[Aim of the exercise]
Using the entries below, show all lines with the string "closing".

-------- Supplied data

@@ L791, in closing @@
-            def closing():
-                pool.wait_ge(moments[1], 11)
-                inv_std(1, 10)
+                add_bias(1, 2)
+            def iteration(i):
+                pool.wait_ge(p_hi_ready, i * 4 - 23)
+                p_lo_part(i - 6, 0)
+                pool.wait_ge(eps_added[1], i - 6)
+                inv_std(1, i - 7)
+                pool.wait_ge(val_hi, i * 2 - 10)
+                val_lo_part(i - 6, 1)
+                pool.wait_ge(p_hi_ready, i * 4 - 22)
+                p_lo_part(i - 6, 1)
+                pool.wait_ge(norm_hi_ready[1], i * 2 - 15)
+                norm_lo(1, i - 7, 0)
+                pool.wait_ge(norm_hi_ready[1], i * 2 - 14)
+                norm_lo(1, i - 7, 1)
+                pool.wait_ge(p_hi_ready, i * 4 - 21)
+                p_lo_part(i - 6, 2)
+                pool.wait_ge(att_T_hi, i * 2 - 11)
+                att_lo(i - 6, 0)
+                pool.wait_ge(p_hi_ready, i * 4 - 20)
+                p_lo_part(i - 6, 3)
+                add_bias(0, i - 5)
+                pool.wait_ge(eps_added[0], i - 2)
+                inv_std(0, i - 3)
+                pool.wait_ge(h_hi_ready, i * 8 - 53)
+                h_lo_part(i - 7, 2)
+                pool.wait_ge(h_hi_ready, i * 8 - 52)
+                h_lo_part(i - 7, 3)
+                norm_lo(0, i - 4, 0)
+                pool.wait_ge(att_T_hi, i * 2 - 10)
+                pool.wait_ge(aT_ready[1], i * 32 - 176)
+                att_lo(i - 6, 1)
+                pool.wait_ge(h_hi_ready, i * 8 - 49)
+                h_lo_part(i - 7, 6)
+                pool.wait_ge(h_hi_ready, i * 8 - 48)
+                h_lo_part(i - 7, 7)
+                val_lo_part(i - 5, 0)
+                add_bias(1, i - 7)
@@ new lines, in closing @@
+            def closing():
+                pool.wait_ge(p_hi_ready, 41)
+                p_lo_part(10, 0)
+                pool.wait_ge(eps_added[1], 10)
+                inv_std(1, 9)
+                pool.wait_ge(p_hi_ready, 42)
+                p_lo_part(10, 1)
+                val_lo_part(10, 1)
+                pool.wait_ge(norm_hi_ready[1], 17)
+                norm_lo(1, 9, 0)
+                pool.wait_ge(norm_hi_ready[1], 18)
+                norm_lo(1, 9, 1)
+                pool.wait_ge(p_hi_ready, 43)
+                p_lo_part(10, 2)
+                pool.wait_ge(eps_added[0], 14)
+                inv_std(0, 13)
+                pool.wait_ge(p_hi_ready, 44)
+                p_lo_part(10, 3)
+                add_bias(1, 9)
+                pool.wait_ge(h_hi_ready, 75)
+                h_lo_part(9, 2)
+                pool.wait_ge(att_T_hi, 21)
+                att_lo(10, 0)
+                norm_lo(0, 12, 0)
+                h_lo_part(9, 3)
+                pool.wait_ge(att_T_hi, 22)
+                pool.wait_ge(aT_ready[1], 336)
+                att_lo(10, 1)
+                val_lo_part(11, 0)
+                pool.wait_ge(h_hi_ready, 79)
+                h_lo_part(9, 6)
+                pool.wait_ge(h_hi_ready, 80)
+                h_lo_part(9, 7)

----------------

[Exercise solution]
@@ L791, in closing @@
-            def closing():
@@ new lines, in closing @@
+            def closing():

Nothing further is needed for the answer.